*** Block opens ***

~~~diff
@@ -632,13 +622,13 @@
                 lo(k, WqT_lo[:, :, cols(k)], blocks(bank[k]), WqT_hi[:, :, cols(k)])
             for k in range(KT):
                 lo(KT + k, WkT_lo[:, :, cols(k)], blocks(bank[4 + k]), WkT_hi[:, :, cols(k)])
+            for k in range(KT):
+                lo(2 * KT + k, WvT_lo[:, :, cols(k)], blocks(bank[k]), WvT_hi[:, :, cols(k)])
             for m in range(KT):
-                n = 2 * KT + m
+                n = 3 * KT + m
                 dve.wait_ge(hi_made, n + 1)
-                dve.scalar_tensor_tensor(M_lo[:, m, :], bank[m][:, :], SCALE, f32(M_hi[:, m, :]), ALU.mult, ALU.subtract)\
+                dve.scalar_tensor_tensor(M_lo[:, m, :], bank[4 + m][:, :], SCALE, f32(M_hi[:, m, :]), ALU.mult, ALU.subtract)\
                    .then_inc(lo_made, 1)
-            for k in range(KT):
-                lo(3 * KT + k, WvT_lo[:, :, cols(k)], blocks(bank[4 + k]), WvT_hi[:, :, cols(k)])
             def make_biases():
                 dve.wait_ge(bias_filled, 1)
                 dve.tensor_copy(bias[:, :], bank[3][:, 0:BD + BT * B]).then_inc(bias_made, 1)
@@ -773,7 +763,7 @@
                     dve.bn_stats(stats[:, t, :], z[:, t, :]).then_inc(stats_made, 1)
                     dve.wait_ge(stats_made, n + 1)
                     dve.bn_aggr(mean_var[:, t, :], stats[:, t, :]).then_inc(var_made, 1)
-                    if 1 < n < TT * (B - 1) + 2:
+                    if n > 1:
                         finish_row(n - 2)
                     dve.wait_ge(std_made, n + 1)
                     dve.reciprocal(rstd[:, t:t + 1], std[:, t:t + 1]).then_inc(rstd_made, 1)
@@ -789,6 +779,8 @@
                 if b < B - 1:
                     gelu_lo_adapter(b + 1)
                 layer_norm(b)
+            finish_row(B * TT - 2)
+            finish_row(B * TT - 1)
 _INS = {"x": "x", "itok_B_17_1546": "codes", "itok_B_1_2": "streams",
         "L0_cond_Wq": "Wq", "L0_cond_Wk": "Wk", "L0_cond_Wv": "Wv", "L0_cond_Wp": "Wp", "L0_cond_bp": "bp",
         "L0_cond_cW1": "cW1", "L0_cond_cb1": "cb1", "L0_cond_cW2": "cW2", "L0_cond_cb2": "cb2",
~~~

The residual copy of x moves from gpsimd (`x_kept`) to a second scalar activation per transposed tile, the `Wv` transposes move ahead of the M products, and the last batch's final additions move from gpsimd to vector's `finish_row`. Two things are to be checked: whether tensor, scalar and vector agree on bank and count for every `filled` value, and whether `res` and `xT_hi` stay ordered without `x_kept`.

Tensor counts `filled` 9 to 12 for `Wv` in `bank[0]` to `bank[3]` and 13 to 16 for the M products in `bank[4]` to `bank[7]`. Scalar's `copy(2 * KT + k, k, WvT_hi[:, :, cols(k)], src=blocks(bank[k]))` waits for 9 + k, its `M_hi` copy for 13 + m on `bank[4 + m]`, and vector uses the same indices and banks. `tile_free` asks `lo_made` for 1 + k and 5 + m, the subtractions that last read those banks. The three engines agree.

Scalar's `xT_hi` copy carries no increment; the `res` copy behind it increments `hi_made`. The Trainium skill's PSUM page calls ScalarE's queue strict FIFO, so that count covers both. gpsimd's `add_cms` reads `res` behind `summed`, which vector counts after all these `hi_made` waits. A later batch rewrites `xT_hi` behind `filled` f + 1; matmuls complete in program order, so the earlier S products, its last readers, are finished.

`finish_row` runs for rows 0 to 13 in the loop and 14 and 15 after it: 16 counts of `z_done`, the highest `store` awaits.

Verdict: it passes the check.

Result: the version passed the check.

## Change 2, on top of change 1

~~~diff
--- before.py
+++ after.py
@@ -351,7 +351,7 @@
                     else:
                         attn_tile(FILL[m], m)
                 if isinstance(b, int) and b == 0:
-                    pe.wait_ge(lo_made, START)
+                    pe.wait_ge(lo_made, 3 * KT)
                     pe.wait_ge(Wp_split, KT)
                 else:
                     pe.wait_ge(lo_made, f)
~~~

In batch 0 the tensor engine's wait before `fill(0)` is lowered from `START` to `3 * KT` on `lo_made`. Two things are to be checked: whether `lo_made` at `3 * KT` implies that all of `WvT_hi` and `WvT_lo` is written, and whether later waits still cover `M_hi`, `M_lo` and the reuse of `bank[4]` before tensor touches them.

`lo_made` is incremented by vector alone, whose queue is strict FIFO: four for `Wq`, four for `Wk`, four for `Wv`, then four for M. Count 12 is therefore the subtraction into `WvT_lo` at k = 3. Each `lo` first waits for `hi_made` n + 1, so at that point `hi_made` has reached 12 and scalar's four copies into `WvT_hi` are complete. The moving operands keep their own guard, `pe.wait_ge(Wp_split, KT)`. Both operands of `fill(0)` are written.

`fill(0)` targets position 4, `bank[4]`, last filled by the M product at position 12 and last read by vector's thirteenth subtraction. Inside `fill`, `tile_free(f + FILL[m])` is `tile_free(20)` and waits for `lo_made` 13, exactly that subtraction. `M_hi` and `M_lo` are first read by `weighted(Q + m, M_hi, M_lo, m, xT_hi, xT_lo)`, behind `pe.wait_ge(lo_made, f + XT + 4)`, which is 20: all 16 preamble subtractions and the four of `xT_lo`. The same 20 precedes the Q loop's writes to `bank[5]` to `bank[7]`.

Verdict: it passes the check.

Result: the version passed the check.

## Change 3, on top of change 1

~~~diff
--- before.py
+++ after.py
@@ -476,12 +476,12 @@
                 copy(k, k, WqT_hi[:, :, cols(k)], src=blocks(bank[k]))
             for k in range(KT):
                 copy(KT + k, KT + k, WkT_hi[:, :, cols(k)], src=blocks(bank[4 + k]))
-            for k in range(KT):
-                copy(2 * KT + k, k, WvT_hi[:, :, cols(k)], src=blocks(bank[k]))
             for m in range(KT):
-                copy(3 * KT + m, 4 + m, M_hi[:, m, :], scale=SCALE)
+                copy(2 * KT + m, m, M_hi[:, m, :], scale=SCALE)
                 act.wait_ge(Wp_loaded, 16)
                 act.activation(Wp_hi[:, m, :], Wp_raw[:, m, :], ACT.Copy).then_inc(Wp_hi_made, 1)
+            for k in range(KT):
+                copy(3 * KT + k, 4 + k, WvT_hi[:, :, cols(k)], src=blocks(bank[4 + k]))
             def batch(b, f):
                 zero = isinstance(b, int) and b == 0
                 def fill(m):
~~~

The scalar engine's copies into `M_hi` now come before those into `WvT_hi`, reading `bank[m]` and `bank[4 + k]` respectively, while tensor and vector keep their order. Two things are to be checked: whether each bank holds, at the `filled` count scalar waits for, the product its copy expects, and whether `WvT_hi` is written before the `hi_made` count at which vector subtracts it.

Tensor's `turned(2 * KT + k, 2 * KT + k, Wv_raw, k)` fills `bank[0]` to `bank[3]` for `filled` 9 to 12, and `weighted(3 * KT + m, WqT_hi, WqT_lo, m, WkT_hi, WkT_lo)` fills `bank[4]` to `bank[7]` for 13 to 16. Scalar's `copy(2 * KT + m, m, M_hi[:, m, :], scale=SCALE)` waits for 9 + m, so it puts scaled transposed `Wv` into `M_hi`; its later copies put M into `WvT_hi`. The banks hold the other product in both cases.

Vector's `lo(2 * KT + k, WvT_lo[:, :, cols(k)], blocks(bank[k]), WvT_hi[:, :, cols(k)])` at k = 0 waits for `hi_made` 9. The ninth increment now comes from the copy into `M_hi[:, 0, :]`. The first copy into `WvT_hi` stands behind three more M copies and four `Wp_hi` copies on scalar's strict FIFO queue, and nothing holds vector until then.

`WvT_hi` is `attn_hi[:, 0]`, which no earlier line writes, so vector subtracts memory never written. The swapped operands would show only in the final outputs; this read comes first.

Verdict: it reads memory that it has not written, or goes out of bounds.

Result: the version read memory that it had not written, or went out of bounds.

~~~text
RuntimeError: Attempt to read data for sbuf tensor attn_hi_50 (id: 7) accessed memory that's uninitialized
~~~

*** Block closes ***

== ACTIVITY ==
In the entries above, copy each line that contains the string "counts".

== EXPECTED ANSWER ==
Tensor counts `filled` 9 to 12 for `Wv` in `bank[0]` to `bank[3]` and 13 to 16 for the M products in `bank[4]` to `bank[7]`. Scalar's `copy(2 * KT + k, k, WvT_hi[:, :, cols(k)], src=blocks(bank[k]))` waits for 9 + k, its `M_hi` copy for 13 + m on `bank[4 + m]`, and vector uses the same indices and banks. `tile_free` asks `lo_made` for 1 + k and 5 + m, the subtractions that last read those banks. The three engines agree.
Scalar's `xT_hi` copy carries no increment; the `res` copy behind it increments `hi_made`. The Trainium skill's PSUM page calls ScalarE's queue strict FIFO, so that count covers both. gpsimd's `add_cms` reads `res` behind `summed`, which vector counts after all these `hi_made` waits. A later batch rewrites `xT_hi` behind `filled` f + 1; matmuls complete in program order, so the earlier S products, its last readers, are finished.
`finish_row` runs for rows 0 to 13 in the loop and 14 and 15 after it: 16 counts of `z_done`, the highest `store` awaits.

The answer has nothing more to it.